I'm starting to wonder how this guy managed to stay alive this long in his career.
*Also .... I didn't like the way they portrayed the Marines.  I have the deepest, most profound for Marines and any armed forces of the USA.  But in this movie, they seemed like machines more than human beings, and were portrayed as if it was their duty to go out there and die.  I guess this was partially to blame on the lack of emotional attachment to any of them .... the "emotional crap" failure... but it seemed more like "machines vs machines" rather than "humans vs aliens" (or mechs or whatever you want to call them).

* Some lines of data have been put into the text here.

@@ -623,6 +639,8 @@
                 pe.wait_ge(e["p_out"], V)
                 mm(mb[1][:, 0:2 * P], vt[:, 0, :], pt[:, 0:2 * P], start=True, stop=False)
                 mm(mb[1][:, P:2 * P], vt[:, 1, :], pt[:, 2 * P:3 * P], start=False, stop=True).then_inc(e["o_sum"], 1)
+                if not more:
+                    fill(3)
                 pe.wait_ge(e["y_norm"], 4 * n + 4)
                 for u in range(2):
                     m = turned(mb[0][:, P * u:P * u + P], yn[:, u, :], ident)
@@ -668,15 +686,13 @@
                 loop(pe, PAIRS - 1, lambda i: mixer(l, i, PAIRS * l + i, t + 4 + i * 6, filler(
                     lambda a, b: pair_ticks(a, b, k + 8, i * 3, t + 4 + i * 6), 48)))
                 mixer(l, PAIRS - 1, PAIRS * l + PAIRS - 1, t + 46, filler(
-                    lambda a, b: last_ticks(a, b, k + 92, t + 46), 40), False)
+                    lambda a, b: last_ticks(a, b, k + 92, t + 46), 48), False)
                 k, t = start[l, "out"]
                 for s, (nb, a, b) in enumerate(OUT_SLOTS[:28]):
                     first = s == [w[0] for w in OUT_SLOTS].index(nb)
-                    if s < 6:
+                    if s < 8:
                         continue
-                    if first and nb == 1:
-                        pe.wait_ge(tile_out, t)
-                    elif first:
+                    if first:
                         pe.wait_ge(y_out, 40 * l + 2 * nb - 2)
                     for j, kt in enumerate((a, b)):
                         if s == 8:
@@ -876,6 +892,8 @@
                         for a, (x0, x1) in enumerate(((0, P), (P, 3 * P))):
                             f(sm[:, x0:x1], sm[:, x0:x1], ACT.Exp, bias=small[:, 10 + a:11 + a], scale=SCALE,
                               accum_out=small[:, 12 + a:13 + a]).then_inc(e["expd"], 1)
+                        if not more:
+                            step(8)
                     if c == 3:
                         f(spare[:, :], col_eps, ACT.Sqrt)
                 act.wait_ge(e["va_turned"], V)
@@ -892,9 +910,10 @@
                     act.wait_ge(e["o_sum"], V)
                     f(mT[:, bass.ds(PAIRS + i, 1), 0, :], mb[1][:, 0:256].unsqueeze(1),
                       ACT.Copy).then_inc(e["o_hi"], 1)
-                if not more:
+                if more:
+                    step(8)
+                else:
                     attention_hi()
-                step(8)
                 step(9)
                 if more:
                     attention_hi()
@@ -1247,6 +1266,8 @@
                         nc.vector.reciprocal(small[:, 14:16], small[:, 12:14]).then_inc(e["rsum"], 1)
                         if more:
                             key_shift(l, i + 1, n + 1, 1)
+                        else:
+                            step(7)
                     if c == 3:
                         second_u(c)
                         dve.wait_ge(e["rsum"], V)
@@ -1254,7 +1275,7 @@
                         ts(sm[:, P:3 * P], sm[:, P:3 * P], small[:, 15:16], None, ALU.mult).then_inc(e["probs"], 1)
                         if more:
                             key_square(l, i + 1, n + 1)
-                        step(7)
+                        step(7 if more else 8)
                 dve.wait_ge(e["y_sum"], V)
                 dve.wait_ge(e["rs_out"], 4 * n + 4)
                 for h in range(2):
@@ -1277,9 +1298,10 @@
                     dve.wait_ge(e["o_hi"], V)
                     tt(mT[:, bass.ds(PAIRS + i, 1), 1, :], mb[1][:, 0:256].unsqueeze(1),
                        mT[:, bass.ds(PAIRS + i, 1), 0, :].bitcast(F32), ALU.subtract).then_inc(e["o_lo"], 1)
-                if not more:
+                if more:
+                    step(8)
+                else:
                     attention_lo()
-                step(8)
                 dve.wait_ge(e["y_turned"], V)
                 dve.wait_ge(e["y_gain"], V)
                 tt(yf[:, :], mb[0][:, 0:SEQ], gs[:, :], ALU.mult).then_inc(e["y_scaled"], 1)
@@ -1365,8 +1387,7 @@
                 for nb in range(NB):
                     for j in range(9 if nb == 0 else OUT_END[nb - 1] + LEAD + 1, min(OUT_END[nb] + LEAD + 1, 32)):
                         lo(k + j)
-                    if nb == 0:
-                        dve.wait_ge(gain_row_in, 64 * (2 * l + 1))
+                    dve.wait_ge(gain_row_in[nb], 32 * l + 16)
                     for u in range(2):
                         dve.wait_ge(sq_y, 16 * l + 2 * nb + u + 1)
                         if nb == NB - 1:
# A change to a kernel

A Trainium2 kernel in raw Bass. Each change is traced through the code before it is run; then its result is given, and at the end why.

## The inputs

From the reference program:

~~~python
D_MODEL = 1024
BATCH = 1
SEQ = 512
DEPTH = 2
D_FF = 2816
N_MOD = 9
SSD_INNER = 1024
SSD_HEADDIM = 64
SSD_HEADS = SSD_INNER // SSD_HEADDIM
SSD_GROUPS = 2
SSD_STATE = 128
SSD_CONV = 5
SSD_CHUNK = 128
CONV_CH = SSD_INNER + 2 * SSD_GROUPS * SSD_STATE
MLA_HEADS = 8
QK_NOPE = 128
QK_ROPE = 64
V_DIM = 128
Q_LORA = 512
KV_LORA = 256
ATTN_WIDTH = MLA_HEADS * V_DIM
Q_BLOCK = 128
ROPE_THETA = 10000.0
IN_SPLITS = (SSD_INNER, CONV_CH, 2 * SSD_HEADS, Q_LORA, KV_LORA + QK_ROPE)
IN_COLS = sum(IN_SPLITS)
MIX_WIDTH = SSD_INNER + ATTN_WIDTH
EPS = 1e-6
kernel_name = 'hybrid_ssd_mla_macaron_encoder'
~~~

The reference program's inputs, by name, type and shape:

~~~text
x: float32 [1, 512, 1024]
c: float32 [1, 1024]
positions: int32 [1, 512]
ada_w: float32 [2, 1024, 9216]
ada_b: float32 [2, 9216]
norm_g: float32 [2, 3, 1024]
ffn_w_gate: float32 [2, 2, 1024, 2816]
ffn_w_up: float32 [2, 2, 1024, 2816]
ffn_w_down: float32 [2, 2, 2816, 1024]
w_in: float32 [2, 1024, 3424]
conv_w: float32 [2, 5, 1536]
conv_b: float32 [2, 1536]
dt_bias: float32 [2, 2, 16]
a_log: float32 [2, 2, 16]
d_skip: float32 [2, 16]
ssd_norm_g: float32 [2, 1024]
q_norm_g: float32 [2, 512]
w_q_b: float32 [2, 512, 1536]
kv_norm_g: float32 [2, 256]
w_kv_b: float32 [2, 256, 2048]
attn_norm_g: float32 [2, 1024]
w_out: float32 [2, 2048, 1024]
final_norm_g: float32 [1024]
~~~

*Where did those missiles in the end come from?  Did MacGyver create those from scratch during the couple of hours that went by between 19:30, when the bombs were supposed to be dropped, and the end of the movie?   And if it was NOT MacGyver who stepped in with his rubber bands and needle & thread capabilities..... and they infact already had those missiles.... why didn't they fire those at 19:30 hours?

I could say a lot more but I can't bare reliving anymore of this movie in my head right now.